The art of the possibly funny

“Scott! Why do you always feel it necessary to bash the Clinton-Gore administration, as you did in your most recent weekly commentary? Sure, they weren’t perfect, but didn’t they express high ideals about social justice and America’s international role, not to mention presiding over the strongest and longest-lasting economic boom in the country’s history? What is your problem? Are you some sort of right-wing Republican apologist?”

No, that isn’t an email from some irate reader. It’s my conscience talking.

I keep waiting for someone to call me on my occasional Clinton and/or Gore jokes, but surprisingly no one ever does. Either my readership (to the extent that it exists) isn’t very politically engaged, or else they are all extremely mellow.

The truth, of course, is that I started making Clinton jokes for the same reason that Jay Leno still makes Clinton jokes, even a year and a half after he left office. The man is just too funny not to make jokes about. The Clintons’ private life, as chronicled by the press, was “reality TV” (actually, it was more than “reality TV”; it was “reality mass media”) before “reality TV” had to sink to the depths of the Osbournes and Anna Nicole Smith. We knew way more about this president’s private life than we ever wanted to know about any human being. And it was phenomenally great fodder for humor. The strange thing about this is that there is every indication that Clinton has always been in on the joke. He is a man who loves being talked about, even if the chat has to do with interns and cigars.

When a new administration took over, the late-night comedians dutifully transitioned their jokes to the Bushes, usually spinning gags about W.’s supposed low I.Q. But the sad truth is that George W. Bush just isn’t as funny as Clinton was and still is. Audiences laugh at the jokes almost out of obligation. Even if W. is a moron, it just isn’t that comical. Not like the stuff about interns and cigars. Arguably, the 20th century’s greatest wit, Groucho Marx didn’t know from interns, but he definitely knew about the comic impact of a cigar.

But the astute reader will have noted long ago that there is more going on in these monologues of mine than mere light-hearted banter. It was evident in my election eve commentary, wherein I described one of the candidates and then (hopefully) amazed my readers by pointing out that my description actually fit both candidates. Or last week’s harangue, in which I dubbed Gore “the illusion of political choice.”

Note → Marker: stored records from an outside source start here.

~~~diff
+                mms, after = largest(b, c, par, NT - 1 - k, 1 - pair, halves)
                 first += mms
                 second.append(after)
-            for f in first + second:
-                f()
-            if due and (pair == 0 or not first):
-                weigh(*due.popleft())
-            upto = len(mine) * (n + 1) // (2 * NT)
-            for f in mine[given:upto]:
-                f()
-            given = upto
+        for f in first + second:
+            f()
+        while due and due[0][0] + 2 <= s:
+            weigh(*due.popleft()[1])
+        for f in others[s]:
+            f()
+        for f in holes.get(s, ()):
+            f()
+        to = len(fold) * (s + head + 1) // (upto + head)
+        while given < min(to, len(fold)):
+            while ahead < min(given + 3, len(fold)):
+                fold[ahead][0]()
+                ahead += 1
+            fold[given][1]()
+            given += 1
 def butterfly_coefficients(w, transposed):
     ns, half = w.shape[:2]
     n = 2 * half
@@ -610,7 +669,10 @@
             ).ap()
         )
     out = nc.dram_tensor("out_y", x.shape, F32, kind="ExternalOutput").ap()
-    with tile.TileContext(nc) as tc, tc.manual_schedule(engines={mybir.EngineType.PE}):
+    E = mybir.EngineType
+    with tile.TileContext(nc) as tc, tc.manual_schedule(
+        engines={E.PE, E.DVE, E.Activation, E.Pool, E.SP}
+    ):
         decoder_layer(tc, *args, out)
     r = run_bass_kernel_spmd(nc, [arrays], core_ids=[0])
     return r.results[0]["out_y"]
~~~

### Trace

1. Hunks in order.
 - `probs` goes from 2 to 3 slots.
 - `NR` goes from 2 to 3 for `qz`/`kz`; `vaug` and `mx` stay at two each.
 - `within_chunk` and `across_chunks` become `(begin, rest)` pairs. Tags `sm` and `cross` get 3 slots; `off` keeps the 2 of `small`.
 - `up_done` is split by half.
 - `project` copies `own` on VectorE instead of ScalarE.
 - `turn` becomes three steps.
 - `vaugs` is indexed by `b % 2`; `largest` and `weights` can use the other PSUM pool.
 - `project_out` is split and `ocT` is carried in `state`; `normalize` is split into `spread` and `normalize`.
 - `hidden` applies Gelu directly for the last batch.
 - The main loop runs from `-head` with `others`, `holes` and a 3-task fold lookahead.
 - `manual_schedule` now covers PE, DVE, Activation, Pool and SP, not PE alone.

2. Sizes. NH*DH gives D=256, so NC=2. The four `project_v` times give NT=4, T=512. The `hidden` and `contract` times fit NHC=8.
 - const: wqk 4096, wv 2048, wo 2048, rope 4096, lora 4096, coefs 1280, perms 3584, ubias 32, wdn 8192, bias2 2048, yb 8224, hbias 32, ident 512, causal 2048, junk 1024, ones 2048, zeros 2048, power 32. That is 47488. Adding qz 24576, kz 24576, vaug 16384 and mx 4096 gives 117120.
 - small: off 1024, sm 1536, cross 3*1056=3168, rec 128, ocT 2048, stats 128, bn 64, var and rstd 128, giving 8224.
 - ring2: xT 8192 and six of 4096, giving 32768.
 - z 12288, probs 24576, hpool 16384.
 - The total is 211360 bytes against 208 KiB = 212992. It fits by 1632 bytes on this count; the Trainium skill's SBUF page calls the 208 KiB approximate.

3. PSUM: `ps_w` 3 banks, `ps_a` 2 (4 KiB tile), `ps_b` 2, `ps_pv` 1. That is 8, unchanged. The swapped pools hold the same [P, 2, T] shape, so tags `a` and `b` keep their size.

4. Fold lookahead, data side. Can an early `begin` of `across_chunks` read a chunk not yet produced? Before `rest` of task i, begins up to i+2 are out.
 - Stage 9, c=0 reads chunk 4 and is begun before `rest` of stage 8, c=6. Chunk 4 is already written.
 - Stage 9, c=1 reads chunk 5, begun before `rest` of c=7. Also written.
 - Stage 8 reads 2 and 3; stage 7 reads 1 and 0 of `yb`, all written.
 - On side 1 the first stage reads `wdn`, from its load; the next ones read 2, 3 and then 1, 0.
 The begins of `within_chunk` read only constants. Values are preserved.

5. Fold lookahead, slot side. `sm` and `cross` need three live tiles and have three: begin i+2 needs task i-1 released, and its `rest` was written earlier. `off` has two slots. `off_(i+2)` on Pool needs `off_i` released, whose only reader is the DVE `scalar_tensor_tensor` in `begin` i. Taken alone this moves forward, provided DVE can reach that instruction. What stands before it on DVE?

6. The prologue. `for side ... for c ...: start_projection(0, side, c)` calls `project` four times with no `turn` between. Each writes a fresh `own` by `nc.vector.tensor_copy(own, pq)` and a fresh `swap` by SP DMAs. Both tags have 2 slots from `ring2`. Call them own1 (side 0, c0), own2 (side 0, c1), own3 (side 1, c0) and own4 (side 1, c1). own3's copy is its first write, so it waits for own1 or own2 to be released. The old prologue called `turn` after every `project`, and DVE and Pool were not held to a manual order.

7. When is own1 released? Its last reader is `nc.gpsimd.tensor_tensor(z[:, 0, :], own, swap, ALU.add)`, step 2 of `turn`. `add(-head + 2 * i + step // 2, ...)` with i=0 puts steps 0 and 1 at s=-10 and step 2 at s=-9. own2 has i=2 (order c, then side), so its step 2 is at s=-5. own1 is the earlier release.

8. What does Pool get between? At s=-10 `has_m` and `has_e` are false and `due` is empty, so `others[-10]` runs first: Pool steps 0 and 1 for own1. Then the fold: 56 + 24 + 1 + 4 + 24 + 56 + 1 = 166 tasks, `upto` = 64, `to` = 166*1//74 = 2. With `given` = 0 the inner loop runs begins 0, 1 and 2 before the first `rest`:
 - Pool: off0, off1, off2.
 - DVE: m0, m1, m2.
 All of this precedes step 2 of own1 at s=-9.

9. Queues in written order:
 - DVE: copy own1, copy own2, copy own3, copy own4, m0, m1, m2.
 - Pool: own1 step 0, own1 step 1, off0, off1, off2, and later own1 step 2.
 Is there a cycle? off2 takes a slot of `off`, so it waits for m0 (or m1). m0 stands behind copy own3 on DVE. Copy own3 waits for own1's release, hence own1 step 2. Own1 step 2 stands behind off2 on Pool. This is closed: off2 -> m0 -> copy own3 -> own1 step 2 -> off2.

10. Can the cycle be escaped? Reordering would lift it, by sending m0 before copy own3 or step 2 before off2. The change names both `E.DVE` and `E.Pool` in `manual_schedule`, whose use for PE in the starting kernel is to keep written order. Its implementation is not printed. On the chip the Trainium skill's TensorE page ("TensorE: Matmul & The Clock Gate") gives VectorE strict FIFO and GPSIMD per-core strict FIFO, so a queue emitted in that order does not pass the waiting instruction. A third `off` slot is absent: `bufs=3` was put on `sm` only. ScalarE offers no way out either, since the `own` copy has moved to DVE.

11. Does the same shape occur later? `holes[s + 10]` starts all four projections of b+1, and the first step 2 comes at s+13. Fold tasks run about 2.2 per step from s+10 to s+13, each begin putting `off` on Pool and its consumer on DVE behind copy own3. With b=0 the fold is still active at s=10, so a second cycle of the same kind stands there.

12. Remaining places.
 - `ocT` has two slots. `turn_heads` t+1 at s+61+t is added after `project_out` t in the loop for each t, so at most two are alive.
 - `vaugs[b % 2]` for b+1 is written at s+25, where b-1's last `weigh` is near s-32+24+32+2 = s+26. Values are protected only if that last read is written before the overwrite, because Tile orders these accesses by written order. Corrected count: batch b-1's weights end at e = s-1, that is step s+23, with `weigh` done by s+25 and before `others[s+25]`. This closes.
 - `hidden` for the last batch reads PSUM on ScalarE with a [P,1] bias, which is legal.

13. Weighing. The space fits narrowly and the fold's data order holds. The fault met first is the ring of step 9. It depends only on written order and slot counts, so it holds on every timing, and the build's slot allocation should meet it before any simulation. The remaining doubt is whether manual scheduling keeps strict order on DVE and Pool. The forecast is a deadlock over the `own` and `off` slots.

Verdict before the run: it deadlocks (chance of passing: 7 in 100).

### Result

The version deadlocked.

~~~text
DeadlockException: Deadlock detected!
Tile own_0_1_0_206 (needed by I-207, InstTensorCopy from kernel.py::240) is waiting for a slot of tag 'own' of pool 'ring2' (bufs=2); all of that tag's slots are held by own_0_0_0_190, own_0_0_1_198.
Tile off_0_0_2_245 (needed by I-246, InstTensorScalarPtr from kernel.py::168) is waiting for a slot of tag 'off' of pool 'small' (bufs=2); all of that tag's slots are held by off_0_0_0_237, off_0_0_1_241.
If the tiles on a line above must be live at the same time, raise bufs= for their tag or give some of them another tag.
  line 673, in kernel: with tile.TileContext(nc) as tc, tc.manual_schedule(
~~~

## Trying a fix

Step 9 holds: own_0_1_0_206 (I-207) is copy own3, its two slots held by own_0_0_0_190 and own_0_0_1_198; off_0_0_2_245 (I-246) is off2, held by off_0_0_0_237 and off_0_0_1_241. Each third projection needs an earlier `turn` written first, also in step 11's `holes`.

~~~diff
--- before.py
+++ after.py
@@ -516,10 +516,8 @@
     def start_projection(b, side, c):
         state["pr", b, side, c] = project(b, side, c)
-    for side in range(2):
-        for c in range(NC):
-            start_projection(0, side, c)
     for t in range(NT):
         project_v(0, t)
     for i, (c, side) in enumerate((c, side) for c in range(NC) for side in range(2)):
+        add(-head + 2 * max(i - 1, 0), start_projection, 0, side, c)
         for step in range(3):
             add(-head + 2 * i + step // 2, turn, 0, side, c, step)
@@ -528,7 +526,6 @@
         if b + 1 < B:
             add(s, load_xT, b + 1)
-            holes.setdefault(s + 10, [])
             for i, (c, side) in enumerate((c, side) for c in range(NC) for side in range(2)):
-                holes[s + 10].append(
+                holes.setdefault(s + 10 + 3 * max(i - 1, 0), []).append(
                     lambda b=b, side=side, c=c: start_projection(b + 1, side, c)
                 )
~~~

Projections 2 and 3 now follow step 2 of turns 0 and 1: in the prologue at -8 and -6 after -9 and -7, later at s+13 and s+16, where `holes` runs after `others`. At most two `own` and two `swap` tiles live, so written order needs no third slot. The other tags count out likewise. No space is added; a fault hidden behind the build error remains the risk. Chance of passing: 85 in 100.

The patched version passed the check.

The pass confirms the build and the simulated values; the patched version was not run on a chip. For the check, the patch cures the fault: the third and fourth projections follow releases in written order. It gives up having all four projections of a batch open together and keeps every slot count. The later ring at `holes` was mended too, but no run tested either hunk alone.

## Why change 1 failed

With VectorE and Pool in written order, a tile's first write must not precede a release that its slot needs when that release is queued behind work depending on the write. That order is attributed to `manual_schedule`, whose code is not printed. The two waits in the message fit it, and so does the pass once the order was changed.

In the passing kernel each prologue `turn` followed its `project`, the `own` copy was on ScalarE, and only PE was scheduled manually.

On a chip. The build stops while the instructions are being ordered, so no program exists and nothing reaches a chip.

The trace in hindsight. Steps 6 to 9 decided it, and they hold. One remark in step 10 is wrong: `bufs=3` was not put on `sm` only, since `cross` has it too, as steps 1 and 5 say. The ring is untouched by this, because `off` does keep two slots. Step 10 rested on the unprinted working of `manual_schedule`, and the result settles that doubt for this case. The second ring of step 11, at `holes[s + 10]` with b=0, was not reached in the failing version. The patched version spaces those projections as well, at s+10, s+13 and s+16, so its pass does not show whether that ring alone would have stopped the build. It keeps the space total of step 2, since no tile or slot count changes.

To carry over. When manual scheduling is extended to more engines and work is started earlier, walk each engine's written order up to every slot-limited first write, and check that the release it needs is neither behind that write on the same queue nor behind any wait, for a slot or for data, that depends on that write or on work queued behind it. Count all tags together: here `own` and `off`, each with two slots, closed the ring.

Yes, I have been espousing the view that there isn’t much substantive difference between the standard bearers of the two major American political parties or, by extension, between the parties themselves. This may seem a cynical view, but I actually find it comforting and reassuring. No, I don’t exactly think the Democrats and the Republicans are in cahoots with each other, only pretending to be adversaries. But I do think that most serious professional politicians know what the American people will take or not take. And I also think that each politician tailors his or her rhetoric to specific groups to maximize their monetary and electoral support, while always keeping the larger picture in question. That’s why I believe that the two major parties love closely divided houses in Congress. It allows them to declare their support for the law or principle that most satisfies their particular constituencies, while at the same time permitting them to blame the opposing party for not enacting the most radical of their declared platform. At the same time, measures that enjoy widespread support sail through.

The most annoying thing about the major political parties is the way they have seized on certain hot button issues for the cynical purpose of manipulating large voting blocs. My personal day of emancipation came when I vowed never again to vote for or against a candidate solely on the basis of his or her position on abortion and/or gun control. These issues are largely resolved and yet are kept alive for the sake of sucking in additional monetary donations and votes. Raising them in alarming tones in the course of a campaign is merely a way of manipulating voters in the same way that large supermarket chains manipulate lots of people into buying things they don’t mean to buy, by issuing them plastic loyalty cards.

Does this mean that it makes no difference at all if it’s Democrats or Republicans that get elected? No. But the difference in real-world results is way smaller than the gloomy, end-of-the-world-as-we-know-it rhetoric of the two parties would suggest. Look at Clinton’s record, for example. His radical health care reform proposal, for good or ill, was summarily dispatched by both parties. It was only when he co-opted the seven least radical points of Newt Gringrich’s Contract with America that he became a “successful” president. You might argue the merits of these results, but the majority of Americans seem to have been perfectly fine with them.

So then, why do the Democrats always seem to get the brunt of my humorous jabs? That’s easy. Hypocrisy is funny. The Republicans’ frequently self-serving agenda fits right in with the party’s philosophy of open capitalism. The Democrats, who express much loftier principles, inevitably fall far shorter of their stated ideals.

And what does any of this have to do with movies, which is the alleged province of this web site? Nothing. So sue me.